第一章 从效率到安全:逆全球化下的产业链配置转变

产业链、供应链和价值链的核心是分工和交易。效率和安全两大因素决定了全球范围内的分工和交易如何展开。工业发展的历史验证了企业和市场不断通过优化分工和交易提高效率,进而主导产业链的配置和布局。国家间要素禀赋差异和要素价格均等化则决定了产业链在效率原则下的国际布局。

改革开放从国内和国际两个方面提升了中国产业链效率。改革促进了中国的市场化和产业集聚,释放了经济效率。开放推动中国参与全球产业链配置,加深与发达国家的合作,成为全球化的主导力量之一。

如何理解产业链供应链的安全?企业层面的安全主要是供应链的稳定。政府视角的安全,在一定程度上与全球地缘风险上升的背景有关,要求确保本国的产业和技术在国际竞争中保持优势和独立地位。

经过多年的效率提升,中国经济在总量和产业水平上具有赶超美国的态势,从而导致美国对中国从合作转向竞争。

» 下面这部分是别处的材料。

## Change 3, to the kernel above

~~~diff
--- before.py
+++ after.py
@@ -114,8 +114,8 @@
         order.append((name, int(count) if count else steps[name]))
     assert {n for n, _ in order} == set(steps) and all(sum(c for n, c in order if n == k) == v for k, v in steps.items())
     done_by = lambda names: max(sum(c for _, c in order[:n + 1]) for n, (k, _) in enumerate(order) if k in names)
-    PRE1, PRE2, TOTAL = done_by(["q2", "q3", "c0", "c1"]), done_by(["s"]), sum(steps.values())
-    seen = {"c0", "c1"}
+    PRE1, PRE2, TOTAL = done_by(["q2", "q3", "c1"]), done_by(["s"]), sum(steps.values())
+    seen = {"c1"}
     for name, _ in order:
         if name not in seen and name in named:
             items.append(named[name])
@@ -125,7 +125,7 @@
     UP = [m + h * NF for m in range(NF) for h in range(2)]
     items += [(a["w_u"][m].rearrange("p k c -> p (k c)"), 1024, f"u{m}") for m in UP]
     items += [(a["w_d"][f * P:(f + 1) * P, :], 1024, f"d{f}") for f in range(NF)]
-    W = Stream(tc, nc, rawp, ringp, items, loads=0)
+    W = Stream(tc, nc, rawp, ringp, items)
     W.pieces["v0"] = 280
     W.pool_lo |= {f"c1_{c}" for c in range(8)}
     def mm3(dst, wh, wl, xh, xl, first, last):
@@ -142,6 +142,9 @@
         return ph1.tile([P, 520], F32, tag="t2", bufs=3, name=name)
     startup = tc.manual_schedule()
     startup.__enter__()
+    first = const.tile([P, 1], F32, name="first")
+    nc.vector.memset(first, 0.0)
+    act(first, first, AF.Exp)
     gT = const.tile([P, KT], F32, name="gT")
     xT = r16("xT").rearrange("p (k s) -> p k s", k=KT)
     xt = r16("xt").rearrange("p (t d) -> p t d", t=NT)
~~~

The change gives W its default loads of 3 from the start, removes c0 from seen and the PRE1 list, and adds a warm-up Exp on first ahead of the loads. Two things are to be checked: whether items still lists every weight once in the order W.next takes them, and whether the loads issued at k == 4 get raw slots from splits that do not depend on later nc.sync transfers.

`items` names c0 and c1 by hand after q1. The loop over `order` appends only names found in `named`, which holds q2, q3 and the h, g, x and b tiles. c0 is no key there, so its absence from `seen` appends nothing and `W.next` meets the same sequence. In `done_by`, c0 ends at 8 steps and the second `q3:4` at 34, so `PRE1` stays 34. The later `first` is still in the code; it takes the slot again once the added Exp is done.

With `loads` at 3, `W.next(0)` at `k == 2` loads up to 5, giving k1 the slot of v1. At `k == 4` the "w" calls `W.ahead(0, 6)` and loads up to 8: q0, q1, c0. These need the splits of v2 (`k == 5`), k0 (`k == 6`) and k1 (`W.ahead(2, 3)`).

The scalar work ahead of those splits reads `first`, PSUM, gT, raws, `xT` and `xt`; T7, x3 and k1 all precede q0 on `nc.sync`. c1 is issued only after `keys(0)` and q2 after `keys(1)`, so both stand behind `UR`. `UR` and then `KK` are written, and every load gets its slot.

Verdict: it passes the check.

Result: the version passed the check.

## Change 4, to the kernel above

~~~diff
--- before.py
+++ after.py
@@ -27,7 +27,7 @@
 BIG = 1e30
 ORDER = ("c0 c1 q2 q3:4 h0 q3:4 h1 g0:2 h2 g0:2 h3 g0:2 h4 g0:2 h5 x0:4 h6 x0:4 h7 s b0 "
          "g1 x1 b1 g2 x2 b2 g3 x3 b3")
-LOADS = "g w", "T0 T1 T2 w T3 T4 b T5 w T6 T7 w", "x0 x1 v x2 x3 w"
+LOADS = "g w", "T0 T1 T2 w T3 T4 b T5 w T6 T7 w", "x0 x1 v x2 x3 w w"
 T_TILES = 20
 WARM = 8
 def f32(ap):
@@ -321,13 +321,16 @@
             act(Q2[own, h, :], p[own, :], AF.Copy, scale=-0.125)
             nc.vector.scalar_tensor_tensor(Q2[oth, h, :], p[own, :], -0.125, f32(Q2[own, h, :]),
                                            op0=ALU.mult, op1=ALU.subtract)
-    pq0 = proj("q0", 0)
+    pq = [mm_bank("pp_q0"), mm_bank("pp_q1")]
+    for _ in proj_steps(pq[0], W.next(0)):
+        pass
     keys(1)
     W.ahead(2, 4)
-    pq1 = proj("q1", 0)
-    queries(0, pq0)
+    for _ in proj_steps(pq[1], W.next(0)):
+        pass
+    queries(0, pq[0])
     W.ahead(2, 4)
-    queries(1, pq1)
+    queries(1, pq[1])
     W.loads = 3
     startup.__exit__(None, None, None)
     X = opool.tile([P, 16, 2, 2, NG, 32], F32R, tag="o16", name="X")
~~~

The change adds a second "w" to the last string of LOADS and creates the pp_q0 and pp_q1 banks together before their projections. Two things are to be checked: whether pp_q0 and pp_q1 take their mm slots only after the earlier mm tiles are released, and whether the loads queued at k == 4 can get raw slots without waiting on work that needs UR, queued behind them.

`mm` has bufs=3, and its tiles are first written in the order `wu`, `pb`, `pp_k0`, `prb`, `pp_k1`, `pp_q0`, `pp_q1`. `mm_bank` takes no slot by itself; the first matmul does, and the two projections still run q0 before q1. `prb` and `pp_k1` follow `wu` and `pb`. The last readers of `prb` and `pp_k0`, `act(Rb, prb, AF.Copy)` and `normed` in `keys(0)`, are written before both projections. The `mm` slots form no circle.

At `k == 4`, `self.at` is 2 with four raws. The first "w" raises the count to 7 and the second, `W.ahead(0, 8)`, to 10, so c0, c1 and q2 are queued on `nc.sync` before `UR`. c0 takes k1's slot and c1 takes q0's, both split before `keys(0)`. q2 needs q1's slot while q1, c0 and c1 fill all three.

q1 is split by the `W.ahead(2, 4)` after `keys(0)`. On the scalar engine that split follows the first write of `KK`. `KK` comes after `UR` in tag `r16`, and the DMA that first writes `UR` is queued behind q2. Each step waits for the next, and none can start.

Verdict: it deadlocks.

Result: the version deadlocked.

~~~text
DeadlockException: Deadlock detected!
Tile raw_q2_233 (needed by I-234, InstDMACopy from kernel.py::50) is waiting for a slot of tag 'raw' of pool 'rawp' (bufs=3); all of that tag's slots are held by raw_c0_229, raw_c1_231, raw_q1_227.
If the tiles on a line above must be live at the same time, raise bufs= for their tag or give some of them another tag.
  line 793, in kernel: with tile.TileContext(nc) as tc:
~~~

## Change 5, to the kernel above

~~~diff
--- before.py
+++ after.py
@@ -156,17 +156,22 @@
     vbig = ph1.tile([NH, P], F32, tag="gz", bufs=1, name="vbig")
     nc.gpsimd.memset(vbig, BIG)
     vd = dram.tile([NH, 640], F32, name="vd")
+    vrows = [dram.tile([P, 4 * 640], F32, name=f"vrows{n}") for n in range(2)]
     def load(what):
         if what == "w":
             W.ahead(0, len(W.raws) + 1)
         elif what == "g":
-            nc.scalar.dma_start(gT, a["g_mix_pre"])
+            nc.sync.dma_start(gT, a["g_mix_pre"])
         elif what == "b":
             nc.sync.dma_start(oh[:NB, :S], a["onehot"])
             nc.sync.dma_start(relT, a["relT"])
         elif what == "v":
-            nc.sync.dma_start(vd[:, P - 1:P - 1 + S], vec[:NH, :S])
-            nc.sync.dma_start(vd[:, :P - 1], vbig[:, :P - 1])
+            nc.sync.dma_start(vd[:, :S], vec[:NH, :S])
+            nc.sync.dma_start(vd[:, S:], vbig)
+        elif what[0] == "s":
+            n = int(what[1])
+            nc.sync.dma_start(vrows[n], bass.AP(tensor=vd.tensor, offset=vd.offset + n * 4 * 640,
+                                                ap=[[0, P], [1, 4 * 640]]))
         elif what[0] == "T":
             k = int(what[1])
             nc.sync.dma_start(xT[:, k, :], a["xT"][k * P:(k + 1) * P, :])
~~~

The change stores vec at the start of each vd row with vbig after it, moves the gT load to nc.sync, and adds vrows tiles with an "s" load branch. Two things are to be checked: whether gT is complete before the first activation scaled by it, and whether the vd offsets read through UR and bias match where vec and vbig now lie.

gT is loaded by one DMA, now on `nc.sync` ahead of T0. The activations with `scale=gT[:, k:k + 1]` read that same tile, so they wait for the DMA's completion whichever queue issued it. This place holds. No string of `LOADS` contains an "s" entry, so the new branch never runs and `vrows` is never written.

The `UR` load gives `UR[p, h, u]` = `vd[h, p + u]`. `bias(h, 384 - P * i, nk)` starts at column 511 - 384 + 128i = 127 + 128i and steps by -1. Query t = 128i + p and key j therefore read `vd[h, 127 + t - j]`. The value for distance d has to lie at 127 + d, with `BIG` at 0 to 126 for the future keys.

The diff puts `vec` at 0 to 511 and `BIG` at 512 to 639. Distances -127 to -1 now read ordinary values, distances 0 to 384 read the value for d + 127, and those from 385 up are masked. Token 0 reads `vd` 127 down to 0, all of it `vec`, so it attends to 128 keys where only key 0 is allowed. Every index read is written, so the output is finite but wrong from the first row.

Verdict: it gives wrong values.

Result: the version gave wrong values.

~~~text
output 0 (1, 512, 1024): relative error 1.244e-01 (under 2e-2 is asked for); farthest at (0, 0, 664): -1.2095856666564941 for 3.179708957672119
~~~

两国对各自产业链安全的追求,与全球产业链的效率原则存在一定矛盾,双方需要控制在追求安全过程中的效率损失。两国在地缘政治层面需要避免新冷战,在经济层面需要维持双边经贸关系和全球贸易体系。

国家间的技术“脱钩”,会降低双方技术进步和经济增长速度,但决定一国技术进步的根本因素,是该国包括政府、市场、大学和企业在内的国家创新体系。国家间的产业竞争根本上是创新的竞争。

为应对产业链配置从效率向安全的转变,中国可以发挥自身在经济和产业方面的新优势。巨大的经济规模,有利于中国在逆全球化背景下提高产业效率和安全。中国已经成为全球经贸网络中最大的节点,可以在全球贸易规则中发挥更大的领导作用。数字技术和能源转型是当今世界两大技术进步的潮流,而中国在这两方面都具有一定优势。中国在产业结构的完整性和产业政策制定方面,也积累了一定的优势和经验。[1]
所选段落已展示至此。